8. Abused by other foster kids.

“I was taking a nap in my room when one of the other foster kids took scalding hot water and poured it into my ear. I’m deaf in that ear as a result of it.”

7. Punished inhumanely.

“I was in multiple homes from what I can remember. I was so young, but some memories will never leave. One of the first homes was the worst one. If I didn’t eat my food, I had to stay the night at the kitchen table. One time I threw up and I got thrown into a room for a full day and wasn’t allowed out. I remember crying under the door saying I was sorry. That same house had six to seven kids in it. I shared a room with four other children. From what I remember though, the children were very nice. The foster parents were terrible.”

6. Denied clothing and warmth.

“I woke up to my 300-pound foster brother sitting on top of me and choking me half to death. Girls would constantly steal anything nice I got. This included shower stuff and soaps. A laptop (it was a school laptop) and so many clothes.

There was a lot of fist fighting. I didn’t get enough food because people would take it. I caught pneumonia twice in one month because my foster parents decided a new sports car was more important than heaters or thick winter coats.”

5. Not being allowed to shower.

“I wasn’t allowed to shower. Only once every couple of weeks. I had to go to other peoples’ houses and the schools to wash. I had to walk on the freeway to school and it rained a lot in the town so my shoes smelt bad and my toes kinda pushed together where the shoes got smaller. Then my toenails got infected and they still are. I got called ugly and dumb. Oh, and the best part: The system told me to suck it up because I could get worse people.”

4. Mocked by other classmates and ignored by teachers.

“We went without groceries for three weeks because of employee embezzlement, so I only ate free lunch from school and nothing on weekends. My bus arrived too late to get school breakfast. We also didn’t have hygiene products during this time so I stank and wore dirty clothes.

My Home Ec teacher did a fundraiser and sold cupcakes during class, and a girl at my table bought three. I was drooling and watching her like a dog watches Thanksgiving dinner. She ate one, then looked me in the eye and said she was too full to eat the others. She spat on the two leftover cupcakes and then threw them away. I put my head down and cried.

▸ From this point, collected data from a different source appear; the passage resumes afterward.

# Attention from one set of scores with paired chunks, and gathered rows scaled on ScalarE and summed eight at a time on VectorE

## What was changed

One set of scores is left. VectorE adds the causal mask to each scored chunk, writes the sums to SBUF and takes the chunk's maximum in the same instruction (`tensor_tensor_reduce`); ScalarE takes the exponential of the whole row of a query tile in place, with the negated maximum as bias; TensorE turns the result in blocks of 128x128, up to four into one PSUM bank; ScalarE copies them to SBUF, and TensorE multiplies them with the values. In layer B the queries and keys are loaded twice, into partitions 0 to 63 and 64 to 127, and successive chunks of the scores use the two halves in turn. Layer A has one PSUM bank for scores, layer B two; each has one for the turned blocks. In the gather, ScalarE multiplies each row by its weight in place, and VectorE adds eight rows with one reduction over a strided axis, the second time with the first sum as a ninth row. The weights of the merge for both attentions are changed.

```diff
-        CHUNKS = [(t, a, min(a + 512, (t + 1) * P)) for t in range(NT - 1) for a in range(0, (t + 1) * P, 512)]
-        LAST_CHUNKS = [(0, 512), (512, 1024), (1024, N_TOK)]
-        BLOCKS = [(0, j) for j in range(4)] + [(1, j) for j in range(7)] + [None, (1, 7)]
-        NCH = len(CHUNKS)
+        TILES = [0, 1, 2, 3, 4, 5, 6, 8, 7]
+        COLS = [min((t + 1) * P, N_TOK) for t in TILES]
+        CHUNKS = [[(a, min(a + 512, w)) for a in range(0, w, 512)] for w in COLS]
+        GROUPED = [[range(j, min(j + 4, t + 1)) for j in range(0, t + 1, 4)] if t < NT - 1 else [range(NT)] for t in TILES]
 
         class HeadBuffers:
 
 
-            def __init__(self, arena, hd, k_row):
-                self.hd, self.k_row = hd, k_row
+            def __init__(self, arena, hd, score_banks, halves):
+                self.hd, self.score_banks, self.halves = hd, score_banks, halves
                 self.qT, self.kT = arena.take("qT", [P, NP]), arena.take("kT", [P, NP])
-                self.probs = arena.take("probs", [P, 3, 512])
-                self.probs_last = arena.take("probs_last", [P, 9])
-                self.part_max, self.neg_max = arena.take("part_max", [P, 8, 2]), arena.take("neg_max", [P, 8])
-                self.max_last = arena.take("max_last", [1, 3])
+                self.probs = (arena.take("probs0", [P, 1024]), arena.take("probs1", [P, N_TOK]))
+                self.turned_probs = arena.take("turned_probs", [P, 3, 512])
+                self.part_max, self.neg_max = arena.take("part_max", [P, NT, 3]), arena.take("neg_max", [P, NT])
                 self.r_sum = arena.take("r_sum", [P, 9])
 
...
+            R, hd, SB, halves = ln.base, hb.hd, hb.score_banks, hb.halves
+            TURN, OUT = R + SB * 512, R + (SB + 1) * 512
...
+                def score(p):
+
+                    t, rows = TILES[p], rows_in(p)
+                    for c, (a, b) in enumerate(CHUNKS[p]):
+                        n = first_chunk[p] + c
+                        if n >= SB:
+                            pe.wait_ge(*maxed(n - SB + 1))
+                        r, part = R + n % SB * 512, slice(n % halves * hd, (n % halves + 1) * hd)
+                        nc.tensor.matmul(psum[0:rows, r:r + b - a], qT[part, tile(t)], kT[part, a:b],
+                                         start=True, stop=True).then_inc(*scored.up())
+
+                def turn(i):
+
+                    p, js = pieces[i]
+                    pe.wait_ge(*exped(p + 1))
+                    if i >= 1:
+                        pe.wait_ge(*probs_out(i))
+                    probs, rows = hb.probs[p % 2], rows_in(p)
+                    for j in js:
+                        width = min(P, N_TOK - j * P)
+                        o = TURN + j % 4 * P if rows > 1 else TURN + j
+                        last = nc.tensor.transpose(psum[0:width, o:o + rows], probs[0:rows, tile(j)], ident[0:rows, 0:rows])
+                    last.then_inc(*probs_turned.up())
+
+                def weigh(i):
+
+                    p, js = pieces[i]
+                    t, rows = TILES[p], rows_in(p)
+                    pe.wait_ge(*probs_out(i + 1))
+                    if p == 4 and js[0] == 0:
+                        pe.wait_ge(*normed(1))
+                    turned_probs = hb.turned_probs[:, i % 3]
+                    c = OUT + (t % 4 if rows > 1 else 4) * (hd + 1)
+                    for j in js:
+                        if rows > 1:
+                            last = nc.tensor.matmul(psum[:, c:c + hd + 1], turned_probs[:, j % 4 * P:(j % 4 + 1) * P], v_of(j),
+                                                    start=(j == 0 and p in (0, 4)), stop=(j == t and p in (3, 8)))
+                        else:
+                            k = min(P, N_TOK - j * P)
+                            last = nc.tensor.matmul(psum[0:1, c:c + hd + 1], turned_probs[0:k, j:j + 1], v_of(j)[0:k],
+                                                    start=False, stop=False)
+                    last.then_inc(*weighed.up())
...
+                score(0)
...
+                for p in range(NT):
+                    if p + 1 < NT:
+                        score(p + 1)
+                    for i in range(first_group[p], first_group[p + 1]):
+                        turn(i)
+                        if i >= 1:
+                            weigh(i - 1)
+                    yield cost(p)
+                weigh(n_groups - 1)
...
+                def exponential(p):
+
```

After class, I told the teacher I was hungry and the group home had no food. She asked me what I wanted her to do, so I just said I didn’t know and left for my next class. She never spoke about it again or even checked in to see if I had gotten access to food. Later that week, Cupcake Girl told me I was nasty and stank so bad no one could stand me. I dropped out of school a week later.”

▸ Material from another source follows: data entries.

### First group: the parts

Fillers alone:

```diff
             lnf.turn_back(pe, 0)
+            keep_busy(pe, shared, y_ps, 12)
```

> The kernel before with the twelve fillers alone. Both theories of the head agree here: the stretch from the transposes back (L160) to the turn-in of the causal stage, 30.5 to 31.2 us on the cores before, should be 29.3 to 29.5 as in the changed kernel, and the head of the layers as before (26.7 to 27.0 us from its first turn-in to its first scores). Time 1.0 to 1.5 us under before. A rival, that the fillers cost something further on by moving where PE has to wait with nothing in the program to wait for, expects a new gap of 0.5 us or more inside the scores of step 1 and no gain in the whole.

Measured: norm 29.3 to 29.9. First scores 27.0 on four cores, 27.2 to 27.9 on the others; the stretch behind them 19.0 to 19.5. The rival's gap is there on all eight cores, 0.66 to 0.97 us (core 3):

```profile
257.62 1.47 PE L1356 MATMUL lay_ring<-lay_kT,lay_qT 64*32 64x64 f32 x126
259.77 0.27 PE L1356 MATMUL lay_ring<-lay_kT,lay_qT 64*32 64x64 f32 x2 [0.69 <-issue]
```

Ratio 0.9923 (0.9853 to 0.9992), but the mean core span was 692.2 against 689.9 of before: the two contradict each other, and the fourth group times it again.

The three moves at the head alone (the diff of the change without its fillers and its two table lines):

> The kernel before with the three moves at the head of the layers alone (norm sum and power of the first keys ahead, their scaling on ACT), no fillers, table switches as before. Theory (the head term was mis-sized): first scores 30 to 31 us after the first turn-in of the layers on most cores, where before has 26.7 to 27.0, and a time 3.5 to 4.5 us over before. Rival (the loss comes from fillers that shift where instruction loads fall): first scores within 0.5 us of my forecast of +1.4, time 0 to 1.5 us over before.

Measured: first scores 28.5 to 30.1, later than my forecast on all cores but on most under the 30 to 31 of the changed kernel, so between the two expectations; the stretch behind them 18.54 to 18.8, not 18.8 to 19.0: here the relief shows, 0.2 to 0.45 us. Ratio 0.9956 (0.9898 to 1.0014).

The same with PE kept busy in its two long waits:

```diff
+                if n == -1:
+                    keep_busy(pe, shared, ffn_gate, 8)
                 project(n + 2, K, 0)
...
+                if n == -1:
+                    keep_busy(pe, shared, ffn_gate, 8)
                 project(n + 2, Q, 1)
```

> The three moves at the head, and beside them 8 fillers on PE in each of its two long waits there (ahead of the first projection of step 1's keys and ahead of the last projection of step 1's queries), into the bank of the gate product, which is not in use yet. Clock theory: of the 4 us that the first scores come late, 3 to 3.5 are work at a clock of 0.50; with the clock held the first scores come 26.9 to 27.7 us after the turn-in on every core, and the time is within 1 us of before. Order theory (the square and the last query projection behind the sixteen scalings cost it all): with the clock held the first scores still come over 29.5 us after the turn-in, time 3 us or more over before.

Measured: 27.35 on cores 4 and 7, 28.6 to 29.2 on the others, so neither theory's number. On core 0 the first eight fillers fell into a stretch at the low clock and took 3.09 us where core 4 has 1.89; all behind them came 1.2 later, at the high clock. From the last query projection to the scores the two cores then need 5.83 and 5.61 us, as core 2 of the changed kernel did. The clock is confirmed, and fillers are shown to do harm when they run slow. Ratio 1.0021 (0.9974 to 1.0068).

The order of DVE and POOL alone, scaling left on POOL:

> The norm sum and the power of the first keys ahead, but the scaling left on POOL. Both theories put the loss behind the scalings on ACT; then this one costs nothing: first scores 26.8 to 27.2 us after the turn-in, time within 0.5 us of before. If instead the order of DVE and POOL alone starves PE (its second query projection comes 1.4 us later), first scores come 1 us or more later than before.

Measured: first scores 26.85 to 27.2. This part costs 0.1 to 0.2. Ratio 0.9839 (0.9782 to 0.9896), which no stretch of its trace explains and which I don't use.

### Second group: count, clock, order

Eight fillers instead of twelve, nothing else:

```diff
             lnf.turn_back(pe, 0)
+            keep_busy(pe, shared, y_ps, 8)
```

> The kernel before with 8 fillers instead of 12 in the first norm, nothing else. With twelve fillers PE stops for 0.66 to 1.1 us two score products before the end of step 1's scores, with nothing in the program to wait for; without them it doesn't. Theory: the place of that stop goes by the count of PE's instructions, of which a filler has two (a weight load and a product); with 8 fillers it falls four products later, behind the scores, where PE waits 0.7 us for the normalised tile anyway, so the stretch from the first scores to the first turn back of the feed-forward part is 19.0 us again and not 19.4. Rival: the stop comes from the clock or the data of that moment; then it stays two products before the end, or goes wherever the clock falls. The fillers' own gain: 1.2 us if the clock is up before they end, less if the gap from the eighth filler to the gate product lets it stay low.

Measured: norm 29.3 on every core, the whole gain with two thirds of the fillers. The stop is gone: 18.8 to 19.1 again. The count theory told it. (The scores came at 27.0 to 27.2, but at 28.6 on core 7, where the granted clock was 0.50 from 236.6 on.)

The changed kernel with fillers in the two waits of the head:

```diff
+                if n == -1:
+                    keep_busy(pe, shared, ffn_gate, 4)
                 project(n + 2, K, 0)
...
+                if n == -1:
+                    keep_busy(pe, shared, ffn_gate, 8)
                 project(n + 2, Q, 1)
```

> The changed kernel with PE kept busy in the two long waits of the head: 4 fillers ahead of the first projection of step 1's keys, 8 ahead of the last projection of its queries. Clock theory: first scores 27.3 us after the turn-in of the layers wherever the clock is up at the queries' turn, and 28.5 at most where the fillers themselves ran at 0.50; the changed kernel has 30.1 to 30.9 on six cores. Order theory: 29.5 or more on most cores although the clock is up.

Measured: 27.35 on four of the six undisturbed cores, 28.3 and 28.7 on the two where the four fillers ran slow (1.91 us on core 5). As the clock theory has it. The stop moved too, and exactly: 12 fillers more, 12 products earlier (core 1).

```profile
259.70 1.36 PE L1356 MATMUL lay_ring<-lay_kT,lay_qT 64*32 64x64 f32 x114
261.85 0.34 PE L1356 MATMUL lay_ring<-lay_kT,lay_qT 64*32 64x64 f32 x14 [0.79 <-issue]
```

3. Given no access to food, and abused by “family” members.

“The food was locked up and we were not allowed to access it freely. There were 11 people in a four-bedroom house. We were treated as servants and bullied by the biological kids. My foster dad was sexually inappropriate with me and made advances. The foster mom was mean and called me stupid a lot. Everything of mine was stolen. I was forced to do manual labor for them and hardly had time to do homework. It was awful.”

2. Forced into ice-cold showers.

I remember being six and moving from my first ever foster home where I had lived for two years. The lady I moved in with got mad at me and threw me off her lap and onto the floor. She told me that when I was done being a baby, we could talk like adults. She also used to put me into ice-cold showers whenever I acted up or cried.

She would lock me in the basement and I wasn’t allowed out of my room during the night, so if I had to go to the bathroom, she made me go in a bucket. There was also three bathrooms in the house, but I was only allowed to use the basement one because she was afraid I would pee on the seat.

1. Denied education and used for manual labor.

“I was not allowed to go to school. Instead, I had to do all the housework for the parents and their three kids.”